* What is expected
Copy the entries exactly, leaving out nothing.

[Data records]
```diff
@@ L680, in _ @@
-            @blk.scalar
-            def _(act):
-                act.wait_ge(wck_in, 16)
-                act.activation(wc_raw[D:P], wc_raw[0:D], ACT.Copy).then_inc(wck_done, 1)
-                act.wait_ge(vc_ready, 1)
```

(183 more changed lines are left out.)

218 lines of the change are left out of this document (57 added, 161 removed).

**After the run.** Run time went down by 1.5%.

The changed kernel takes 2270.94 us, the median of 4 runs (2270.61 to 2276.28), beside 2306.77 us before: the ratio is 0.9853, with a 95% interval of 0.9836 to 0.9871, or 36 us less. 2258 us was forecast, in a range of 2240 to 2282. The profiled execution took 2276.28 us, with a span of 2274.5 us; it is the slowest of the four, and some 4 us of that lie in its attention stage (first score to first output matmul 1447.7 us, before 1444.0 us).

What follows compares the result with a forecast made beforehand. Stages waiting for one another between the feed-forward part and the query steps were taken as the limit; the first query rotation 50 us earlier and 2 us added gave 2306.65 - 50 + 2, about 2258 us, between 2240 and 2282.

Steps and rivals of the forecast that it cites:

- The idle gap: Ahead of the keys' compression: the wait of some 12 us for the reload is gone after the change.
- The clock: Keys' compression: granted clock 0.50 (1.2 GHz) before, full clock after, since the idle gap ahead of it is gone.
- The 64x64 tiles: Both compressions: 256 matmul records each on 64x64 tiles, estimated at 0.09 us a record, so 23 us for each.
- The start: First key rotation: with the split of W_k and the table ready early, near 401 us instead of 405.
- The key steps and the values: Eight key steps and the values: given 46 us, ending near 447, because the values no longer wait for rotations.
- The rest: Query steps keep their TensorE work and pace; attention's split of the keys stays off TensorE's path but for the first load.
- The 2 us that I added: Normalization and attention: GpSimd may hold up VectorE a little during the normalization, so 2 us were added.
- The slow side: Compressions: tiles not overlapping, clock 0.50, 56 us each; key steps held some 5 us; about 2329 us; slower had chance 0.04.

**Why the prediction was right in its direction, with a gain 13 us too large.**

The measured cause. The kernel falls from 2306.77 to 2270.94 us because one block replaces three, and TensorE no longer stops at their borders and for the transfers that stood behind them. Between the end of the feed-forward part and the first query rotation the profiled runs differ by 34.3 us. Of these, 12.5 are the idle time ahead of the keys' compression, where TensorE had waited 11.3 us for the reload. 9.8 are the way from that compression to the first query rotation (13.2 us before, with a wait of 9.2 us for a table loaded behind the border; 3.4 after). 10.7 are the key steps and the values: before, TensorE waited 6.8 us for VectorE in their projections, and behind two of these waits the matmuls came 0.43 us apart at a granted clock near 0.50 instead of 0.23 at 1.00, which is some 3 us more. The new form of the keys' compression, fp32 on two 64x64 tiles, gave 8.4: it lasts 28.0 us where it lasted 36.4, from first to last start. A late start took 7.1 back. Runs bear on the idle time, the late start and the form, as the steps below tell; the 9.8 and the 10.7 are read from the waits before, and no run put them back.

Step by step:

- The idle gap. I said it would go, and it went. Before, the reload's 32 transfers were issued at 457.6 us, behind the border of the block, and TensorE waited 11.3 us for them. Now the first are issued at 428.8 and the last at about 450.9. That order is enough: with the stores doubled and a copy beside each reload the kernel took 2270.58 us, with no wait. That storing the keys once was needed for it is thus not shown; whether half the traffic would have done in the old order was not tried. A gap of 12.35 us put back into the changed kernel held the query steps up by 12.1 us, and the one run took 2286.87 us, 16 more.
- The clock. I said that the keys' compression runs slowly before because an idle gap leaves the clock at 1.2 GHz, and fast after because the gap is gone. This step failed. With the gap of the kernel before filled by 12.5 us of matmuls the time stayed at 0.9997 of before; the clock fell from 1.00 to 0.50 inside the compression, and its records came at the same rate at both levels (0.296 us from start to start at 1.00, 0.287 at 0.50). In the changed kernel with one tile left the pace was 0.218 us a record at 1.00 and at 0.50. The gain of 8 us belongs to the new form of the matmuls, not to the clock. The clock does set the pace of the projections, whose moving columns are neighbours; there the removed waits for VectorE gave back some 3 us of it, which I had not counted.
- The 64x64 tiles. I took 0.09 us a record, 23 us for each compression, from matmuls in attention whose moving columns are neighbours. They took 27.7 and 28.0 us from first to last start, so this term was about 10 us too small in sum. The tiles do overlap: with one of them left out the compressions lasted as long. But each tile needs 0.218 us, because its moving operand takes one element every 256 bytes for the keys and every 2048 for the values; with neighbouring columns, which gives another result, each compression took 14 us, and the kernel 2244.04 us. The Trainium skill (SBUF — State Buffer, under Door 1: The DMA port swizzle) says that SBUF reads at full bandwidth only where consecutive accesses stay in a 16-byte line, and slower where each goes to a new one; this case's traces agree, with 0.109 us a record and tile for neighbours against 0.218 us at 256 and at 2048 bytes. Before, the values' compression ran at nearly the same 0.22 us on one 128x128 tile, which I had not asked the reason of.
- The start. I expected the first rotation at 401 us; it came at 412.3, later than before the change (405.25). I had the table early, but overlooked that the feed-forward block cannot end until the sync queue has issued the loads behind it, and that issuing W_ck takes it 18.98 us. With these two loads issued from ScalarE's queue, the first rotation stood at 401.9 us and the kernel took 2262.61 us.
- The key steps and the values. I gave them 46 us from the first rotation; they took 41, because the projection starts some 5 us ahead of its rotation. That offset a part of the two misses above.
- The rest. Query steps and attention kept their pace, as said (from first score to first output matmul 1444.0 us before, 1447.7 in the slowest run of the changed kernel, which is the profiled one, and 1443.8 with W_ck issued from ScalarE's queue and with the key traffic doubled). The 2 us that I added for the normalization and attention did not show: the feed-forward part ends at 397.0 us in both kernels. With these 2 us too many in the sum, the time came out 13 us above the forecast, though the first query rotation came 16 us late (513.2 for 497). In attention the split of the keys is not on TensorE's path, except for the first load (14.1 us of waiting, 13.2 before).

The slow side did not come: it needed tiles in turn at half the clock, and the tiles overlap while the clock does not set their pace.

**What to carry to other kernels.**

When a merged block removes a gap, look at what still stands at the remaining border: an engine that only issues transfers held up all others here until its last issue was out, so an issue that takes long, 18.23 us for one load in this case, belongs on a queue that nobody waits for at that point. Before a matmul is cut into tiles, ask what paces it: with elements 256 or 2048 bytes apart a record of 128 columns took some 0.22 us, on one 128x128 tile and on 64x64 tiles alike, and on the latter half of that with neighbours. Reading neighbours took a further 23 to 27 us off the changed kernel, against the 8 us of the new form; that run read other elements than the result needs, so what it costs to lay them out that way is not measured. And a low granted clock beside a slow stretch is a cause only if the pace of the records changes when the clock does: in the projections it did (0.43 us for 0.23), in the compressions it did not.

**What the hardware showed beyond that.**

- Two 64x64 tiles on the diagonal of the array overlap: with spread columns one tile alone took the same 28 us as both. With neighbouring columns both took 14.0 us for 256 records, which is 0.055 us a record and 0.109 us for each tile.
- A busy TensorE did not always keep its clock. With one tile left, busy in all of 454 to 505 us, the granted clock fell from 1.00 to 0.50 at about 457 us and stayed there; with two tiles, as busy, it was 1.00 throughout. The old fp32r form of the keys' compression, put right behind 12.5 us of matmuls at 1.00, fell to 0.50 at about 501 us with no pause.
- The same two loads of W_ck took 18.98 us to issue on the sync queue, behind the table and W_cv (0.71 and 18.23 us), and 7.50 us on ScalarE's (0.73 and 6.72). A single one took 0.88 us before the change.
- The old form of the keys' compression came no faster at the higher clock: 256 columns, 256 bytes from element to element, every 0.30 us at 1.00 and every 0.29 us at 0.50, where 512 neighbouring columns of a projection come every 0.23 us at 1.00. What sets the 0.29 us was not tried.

* Written answer
```diff
@@ L680, in _ @@
-            @blk.scalar
-            def _(act):
-                act.wait_ge(wck_in, 16)
-                act.activation(wc_raw[D:P], wc_raw[0:D], ACT.Copy).then_inc(wck_done, 1)
-                act.wait_ge(vc_ready, 1)
```

(183 more changed lines are left out.)

218 lines of the change are left out of this document (57 added, 161 removed).

**After the run.** Run time went down by 1.5%.

The changed kernel takes 2270.94 us, the median of 4 runs (2270.61 to 2276.28), beside 2306.77 us before: the ratio is 0.9853, with a 95% interval of 0.9836 to 0.9871, or 36 us less. 2258 us was forecast, in a range of 2240 to 2282. The profiled execution took 2276.28 us, with a span of 2274.5 us; it is the slowest of the four, and some 4 us of that lie in its attention stage (first score to first output matmul 1447.7 us, before 1444.0 us).

What follows compares the result with a forecast made beforehand. Stages waiting for one another between the feed-forward part and the query steps were taken as the limit; the first query rotation 50 us earlier and 2 us added gave 2306.65 - 50 + 2, about 2258 us, between 2240 and 2282.

Steps and rivals of the forecast that it cites:

- The idle gap: Ahead of the keys' compression: the wait of some 12 us for the reload is gone after the change.
- The clock: Keys' compression: granted clock 0.50 (1.2 GHz) before, full clock after, since the idle gap ahead of it is gone.
- The 64x64 tiles: Both compressions: 256 matmul records each on 64x64 tiles, estimated at 0.09 us a record, so 23 us for each.
- The start: First key rotation: with the split of W_k and the table ready early, near 401 us instead of 405.
- The key steps and the values: Eight key steps and the values: given 46 us, ending near 447, because the values no longer wait for rotations.
- The rest: Query steps keep their TensorE work and pace; attention's split of the keys stays off TensorE's path but for the first load.
- The 2 us that I added: Normalization and attention: GpSimd may hold up VectorE a little during the normalization, so 2 us were added.
- The slow side: Compressions: tiles not overlapping, clock 0.50, 56 us each; key steps held some 5 us; about 2329 us; slower had chance 0.04.

**Why the prediction was right in its direction, with a gain 13 us too large.**

The measured cause. The kernel falls from 2306.77 to 2270.94 us because one block replaces three, and TensorE no longer stops at their borders and for the transfers that stood behind them. Between the end of the feed-forward part and the first query rotation the profiled runs differ by 34.3 us. Of these, 12.5 are the idle time ahead of the keys' compression, where TensorE had waited 11.3 us for the reload. 9.8 are the way from that compression to the first query rotation (13.2 us before, with a wait of 9.2 us for a table loaded behind the border; 3.4 after). 10.7 are the key steps and the values: before, TensorE waited 6.8 us for VectorE in their projections, and behind two of these waits the matmuls came 0.43 us apart at a granted clock near 0.50 instead of 0.23 at 1.00, which is some 3 us more. The new form of the keys' compression, fp32 on two 64x64 tiles, gave 8.4: it lasts 28.0 us where it lasted 36.4, from first to last start. A late start took 7.1 back. Runs bear on the idle time, the late start and the form, as the steps below tell; the 9.8 and the 10.7 are read from the waits before, and no run put them back.

Step by step:

- The idle gap. I said it would go, and it went. Before, the reload's 32 transfers were issued at 457.6 us, behind the border of the block, and TensorE waited 11.3 us for them. Now the first are issued at 428.8 and the last at about 450.9. That order is enough: with the stores doubled and a copy beside each reload the kernel took 2270.58 us, with no wait. That storing the keys once was needed for it is thus not shown; whether half the traffic would have done in the old order was not tried. A gap of 12.35 us put back into the changed kernel held the query steps up by 12.1 us, and the one run took 2286.87 us, 16 more.
- The clock. I said that the keys' compression runs slowly before because an idle gap leaves the clock at 1.2 GHz, and fast after because the gap is gone. This step failed. With the gap of the kernel before filled by 12.5 us of matmuls the time stayed at 0.9997 of before; the clock fell from 1.00 to 0.50 inside the compression, and its records came at the same rate at both levels (0.296 us from start to start at 1.00, 0.287 at 0.50). In the changed kernel with one tile left the pace was 0.218 us a record at 1.00 and at 0.50. The gain of 8 us belongs to the new form of the matmuls, not to the clock. The clock does set the pace of the projections, whose moving columns are neighbours; there the removed waits for VectorE gave back some 3 us of it, which I had not counted.
- The 64x64 tiles. I took 0.09 us a record, 23 us for each compression, from matmuls in attention whose moving columns are neighbours. They took 27.7 and 28.0 us from first to last start, so this term was about 10 us too small in sum. The tiles do overlap: with one of them left out the compressions lasted as long. But each tile needs 0.218 us, because its moving operand takes one element every 256 bytes for the keys and every 2048 for the values; with neighbouring columns, which gives another result, each compression took 14 us, and the kernel 2244.04 us. The Trainium skill (SBUF — State Buffer, under Door 1: The DMA port swizzle) says that SBUF reads at full bandwidth only where consecutive accesses stay in a 16-byte line, and slower where each goes to a new one; this case's traces agree, with 0.109 us a record and tile for neighbours against 0.218 us at 256 and at 2048 bytes. Before, the values' compression ran at nearly the same 0.22 us on one 128x128 tile, which I had not asked the reason of.
- The start. I expected the first rotation at 401 us; it came at 412.3, later than before the change (405.25). I had the table early, but overlooked that the feed-forward block cannot end until the sync queue has issued the loads behind it, and that issuing W_ck takes it 18.98 us. With these two loads issued from ScalarE's queue, the first rotation stood at 401.9 us and the kernel took 2262.61 us.
- The key steps and the values. I gave them 46 us from the first rotation; they took 41, because the projection starts some 5 us ahead of its rotation. That offset a part of the two misses above.
- The rest. Query steps and attention kept their pace, as said (from first score to first output matmul 1444.0 us before, 1447.7 in the slowest run of the changed kernel, which is the profiled one, and 1443.8 with W_ck issued from ScalarE's queue and with the key traffic doubled). The 2 us that I added for the normalization and attention did not show: the feed-forward part ends at 397.0 us in both kernels. With these 2 us too many in the sum, the time came out 13 us above the forecast, though the first query rotation came 16 us late (513.2 for 497). In attention the split of the keys is not on TensorE's path, except for the first load (14.1 us of waiting, 13.2 before).

The slow side did not come: it needed tiles in turn at half the clock, and the tiles overlap while the clock does not set their pace.

**What to carry to other kernels.**

When a merged block removes a gap, look at what still stands at the remaining border: an engine that only issues transfers held up all others here until its last issue was out, so an issue that takes long, 18.23 us for one load in this case, belongs on a queue that nobody waits for at that point. Before a matmul is cut into tiles, ask what paces it: with elements 256 or 2048 bytes apart a record of 128 columns took some 0.22 us, on one 128x128 tile and on 64x64 tiles alike, and on the latter half of that with neighbours. Reading neighbours took a further 23 to 27 us off the changed kernel, against the 8 us of the new form; that run read other elements than the result needs, so what it costs to lay them out that way is not measured. And a low granted clock beside a slow stretch is a cause only if the pace of the records changes when the clock does: in the projections it did (0.43 us for 0.23), in the compressions it did not.

**What the hardware showed beyond that.**

- Two 64x64 tiles on the diagonal of the array overlap: with spread columns one tile alone took the same 28 us as both. With neighbouring columns both took 14.0 us for 256 records, which is 0.055 us a record and 0.109 us for each tile.
- A busy TensorE did not always keep its clock. With one tile left, busy in all of 454 to 505 us, the granted clock fell from 1.00 to 0.50 at about 457 us and stayed there; with two tiles, as busy, it was 1.00 throughout. The old fp32r form of the keys' compression, put right behind 12.5 us of matmuls at 1.00, fell to 0.50 at about 501 us with no pause.
- The same two loads of W_ck took 18.98 us to issue on the sync queue, behind the table and W_cv (0.71 and 18.23 us), and 7.50 us on ScalarE's (0.73 and 6.72). A single one took 0.88 us before the change.
- The old form of the keys' compression came no faster at the higher clock: 256 columns, 256 bytes from element to element, every 0.30 us at 1.00 and every 0.29 us at 0.50, where 512 neighbouring columns of a projection come every 0.23 us at 1.00. What sets the 0.29 us was not tried.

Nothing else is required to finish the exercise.